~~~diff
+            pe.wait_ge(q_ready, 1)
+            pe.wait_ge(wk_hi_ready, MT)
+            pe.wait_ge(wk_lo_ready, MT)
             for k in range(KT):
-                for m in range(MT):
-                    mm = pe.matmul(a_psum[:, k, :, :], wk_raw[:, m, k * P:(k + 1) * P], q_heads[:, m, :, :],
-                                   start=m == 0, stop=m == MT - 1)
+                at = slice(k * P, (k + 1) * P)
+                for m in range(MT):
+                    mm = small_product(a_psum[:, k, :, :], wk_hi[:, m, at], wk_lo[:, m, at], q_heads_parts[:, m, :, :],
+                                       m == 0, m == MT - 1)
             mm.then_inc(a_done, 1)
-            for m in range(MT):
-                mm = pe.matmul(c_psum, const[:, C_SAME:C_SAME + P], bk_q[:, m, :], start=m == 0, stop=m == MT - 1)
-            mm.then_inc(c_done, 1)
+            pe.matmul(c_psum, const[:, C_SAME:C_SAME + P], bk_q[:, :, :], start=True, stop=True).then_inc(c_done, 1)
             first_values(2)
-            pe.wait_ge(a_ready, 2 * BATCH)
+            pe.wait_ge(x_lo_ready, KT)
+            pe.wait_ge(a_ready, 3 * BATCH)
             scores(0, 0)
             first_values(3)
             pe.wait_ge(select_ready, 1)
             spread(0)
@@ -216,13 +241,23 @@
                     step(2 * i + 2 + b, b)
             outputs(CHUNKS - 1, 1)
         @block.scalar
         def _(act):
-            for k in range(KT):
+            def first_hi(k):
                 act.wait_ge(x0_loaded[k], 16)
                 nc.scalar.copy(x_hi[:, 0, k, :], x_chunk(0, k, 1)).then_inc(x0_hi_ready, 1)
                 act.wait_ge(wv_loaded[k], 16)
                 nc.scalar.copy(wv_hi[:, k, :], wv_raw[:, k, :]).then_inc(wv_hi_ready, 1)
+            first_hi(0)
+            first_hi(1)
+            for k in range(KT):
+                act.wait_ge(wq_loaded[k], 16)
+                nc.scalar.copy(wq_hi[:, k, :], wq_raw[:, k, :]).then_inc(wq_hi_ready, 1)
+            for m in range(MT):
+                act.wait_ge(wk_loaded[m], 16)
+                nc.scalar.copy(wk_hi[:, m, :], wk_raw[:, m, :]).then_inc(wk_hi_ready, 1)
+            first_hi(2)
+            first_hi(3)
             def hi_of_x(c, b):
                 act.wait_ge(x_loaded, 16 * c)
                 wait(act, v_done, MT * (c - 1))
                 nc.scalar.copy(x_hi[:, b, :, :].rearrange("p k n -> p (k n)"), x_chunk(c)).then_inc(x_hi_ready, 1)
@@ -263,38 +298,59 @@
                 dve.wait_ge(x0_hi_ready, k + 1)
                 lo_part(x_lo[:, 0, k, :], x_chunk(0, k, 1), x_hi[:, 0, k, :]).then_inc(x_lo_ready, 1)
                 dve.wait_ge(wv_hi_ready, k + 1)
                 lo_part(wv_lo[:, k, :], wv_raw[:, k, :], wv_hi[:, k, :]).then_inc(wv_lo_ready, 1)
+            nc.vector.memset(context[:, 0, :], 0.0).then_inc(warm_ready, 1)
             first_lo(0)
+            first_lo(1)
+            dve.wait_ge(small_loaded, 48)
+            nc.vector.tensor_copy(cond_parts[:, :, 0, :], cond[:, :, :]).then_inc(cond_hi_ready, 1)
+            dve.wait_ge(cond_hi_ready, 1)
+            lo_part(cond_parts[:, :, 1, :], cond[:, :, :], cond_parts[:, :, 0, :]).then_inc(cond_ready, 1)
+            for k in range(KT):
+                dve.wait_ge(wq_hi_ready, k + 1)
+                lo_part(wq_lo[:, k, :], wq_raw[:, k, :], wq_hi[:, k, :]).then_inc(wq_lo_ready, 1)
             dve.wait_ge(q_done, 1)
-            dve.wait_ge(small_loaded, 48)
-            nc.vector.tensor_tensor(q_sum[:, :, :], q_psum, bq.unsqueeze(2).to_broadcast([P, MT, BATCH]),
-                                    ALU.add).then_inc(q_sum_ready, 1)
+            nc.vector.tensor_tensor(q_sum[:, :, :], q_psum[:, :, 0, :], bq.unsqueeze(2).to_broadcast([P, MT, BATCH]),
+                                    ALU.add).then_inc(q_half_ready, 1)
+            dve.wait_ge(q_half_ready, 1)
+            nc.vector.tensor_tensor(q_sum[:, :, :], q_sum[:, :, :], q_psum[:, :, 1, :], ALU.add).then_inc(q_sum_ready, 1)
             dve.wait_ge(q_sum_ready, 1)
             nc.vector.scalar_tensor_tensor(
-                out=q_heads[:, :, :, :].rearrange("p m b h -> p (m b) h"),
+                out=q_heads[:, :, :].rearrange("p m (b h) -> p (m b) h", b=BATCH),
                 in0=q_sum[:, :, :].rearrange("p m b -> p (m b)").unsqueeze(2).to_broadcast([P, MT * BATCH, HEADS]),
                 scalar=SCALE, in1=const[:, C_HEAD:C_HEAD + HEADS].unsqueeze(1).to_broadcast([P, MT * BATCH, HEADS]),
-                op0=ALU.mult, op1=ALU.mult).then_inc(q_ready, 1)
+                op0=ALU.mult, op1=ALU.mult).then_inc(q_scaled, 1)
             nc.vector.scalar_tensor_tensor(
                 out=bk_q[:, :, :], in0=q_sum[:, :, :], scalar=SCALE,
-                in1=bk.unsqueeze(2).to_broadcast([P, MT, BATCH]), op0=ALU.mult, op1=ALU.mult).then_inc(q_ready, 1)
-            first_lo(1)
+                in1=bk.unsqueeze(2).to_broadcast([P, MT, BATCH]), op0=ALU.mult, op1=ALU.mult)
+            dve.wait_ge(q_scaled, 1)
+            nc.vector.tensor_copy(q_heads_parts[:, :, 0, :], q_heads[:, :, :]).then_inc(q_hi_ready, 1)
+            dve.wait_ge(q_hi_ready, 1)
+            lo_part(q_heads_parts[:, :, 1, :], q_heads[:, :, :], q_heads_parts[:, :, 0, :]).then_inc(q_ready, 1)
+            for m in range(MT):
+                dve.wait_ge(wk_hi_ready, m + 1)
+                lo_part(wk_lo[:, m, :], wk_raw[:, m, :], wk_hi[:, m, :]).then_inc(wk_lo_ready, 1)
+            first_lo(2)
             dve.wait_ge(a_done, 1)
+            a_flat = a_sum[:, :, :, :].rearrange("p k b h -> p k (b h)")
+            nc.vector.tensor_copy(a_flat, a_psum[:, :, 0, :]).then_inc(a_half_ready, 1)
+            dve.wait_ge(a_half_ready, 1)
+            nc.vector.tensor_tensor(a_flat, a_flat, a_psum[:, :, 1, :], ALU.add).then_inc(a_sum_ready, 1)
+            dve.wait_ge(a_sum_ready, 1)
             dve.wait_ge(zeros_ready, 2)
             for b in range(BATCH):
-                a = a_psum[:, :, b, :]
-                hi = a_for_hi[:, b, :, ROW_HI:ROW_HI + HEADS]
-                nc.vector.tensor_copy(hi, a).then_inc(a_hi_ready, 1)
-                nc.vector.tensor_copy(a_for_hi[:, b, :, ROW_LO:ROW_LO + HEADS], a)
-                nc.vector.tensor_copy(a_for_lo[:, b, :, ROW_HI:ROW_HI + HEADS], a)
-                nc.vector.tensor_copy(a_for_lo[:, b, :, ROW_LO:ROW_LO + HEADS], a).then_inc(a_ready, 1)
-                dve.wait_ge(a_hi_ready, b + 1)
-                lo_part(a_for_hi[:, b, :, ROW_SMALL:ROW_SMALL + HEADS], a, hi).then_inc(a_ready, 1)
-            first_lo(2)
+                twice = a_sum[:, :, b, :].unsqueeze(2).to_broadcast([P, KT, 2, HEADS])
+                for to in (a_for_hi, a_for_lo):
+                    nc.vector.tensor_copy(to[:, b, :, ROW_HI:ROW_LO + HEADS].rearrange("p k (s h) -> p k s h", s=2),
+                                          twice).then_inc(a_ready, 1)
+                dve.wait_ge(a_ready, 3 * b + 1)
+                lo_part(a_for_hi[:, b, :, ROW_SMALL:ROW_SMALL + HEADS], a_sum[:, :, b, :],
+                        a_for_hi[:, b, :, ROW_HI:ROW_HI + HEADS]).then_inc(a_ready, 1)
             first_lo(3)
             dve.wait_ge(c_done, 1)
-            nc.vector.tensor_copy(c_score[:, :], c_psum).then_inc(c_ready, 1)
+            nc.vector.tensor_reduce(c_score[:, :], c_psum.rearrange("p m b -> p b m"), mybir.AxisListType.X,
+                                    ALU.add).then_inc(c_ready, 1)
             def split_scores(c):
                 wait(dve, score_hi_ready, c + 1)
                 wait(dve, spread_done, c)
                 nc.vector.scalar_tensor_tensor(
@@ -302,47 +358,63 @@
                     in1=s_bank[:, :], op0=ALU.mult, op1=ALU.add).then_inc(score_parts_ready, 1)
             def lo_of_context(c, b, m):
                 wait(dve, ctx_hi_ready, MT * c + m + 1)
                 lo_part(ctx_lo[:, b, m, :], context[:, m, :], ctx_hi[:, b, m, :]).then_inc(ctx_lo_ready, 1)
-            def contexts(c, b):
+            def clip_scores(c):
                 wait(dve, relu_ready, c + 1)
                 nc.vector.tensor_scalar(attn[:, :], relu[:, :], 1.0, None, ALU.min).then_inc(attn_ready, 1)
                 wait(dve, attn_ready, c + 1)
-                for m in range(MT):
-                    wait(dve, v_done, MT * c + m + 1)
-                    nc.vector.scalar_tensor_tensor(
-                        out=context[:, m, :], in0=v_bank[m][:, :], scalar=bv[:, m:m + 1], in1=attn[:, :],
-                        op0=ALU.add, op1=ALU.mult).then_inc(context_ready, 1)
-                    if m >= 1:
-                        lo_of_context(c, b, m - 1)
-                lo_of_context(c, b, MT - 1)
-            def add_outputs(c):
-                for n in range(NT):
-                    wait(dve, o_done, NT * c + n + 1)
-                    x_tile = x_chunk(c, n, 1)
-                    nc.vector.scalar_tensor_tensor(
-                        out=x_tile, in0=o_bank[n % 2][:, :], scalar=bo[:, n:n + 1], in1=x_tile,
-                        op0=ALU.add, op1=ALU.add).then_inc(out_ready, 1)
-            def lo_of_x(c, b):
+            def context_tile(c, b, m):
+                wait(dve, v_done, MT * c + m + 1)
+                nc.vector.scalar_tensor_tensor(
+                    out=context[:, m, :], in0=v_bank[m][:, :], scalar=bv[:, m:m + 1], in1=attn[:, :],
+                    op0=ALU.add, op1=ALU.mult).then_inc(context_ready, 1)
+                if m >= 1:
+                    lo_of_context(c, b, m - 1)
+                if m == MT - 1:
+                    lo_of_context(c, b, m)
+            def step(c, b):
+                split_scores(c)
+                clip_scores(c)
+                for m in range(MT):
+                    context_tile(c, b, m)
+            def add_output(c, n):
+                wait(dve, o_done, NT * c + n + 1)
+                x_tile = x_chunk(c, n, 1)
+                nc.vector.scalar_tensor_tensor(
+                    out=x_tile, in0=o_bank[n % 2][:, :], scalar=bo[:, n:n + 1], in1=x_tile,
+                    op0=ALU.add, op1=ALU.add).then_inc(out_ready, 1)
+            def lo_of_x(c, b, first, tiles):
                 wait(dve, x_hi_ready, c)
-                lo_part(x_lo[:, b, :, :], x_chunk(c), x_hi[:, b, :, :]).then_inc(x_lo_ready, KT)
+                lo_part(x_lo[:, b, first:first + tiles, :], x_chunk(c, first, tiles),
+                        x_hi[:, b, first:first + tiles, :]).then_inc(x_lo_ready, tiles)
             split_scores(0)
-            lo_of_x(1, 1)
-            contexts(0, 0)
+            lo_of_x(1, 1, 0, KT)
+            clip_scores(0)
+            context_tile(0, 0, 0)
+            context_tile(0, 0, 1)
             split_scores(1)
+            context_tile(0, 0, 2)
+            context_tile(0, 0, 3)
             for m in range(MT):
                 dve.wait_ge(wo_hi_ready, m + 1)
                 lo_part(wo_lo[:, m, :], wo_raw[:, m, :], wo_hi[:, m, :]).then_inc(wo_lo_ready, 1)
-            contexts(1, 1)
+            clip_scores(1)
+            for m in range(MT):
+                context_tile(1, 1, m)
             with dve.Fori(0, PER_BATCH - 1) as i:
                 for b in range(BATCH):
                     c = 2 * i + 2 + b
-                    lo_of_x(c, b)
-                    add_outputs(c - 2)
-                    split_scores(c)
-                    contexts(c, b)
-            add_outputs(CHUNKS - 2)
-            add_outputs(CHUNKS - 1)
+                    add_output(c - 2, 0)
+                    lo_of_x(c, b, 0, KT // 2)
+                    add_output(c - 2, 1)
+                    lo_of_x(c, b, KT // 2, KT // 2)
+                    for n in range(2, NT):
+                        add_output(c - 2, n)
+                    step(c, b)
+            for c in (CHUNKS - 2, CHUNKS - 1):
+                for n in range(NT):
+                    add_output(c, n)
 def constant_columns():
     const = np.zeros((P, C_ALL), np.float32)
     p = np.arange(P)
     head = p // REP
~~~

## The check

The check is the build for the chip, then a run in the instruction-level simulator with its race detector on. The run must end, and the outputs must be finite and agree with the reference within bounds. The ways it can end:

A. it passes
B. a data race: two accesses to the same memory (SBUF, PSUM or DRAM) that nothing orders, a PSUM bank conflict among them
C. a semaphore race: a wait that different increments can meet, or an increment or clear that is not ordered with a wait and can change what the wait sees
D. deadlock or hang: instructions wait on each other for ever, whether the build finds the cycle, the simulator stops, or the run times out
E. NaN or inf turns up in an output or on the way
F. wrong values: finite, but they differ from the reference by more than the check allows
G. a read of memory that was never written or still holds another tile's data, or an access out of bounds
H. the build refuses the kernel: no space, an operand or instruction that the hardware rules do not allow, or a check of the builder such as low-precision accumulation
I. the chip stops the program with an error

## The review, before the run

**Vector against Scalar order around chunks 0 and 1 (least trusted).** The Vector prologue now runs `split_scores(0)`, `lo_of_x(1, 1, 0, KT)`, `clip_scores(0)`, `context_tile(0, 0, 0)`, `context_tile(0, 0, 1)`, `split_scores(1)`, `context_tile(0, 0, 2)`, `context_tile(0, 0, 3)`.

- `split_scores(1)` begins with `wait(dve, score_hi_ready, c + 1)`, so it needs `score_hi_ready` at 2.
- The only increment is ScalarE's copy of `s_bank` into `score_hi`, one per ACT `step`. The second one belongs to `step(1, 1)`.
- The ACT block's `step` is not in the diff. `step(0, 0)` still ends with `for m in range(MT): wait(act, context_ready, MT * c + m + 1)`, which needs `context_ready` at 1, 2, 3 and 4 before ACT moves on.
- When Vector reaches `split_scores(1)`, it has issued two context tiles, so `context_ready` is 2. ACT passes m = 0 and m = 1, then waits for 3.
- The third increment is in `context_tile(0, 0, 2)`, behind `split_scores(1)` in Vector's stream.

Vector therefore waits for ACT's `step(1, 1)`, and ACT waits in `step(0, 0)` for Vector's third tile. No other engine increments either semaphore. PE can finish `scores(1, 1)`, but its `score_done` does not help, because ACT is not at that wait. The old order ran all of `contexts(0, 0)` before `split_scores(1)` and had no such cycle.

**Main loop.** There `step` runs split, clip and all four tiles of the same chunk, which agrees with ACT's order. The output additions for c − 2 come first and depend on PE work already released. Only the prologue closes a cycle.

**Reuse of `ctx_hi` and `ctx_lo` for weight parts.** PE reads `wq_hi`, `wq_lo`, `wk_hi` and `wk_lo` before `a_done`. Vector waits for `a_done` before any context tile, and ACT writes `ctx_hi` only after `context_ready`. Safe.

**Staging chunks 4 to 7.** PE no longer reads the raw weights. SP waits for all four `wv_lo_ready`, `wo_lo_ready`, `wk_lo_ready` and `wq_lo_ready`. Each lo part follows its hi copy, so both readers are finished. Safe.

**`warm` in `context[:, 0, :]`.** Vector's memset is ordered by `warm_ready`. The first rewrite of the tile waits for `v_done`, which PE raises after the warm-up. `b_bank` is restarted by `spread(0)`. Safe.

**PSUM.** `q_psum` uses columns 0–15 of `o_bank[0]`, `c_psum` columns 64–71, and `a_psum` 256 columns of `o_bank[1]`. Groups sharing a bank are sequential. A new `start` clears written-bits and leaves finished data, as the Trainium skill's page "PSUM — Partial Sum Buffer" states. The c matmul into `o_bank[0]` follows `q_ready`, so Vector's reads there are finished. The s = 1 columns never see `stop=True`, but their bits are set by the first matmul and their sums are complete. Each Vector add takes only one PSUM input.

To do: Which lines above carry the string "Safe"? Copy those lines.

Written solution:
**Reuse of `ctx_hi` and `ctx_lo` for weight parts.** PE reads `wq_hi`, `wq_lo`, `wk_hi` and `wk_lo` before `a_done`. Vector waits for `a_done` before any context tile, and ACT writes `ctx_hi` only after `context_ready`. Safe.
**Staging chunks 4 to 7.** PE no longer reads the raw weights. SP waits for all four `wv_lo_ready`, `wo_lo_ready`, `wk_lo_ready` and `wq_lo_ready`. Each lo part follows its hi copy, so both readers are finished. Safe.
**`warm` in `context[:, 0, :]`.** Vector's memset is ordered by `warm_ready`. The first rewrite of the tile waits for `v_done`, which PE raises after the warm-up. `b_bank` is restarted by `spread(0)`. Safe.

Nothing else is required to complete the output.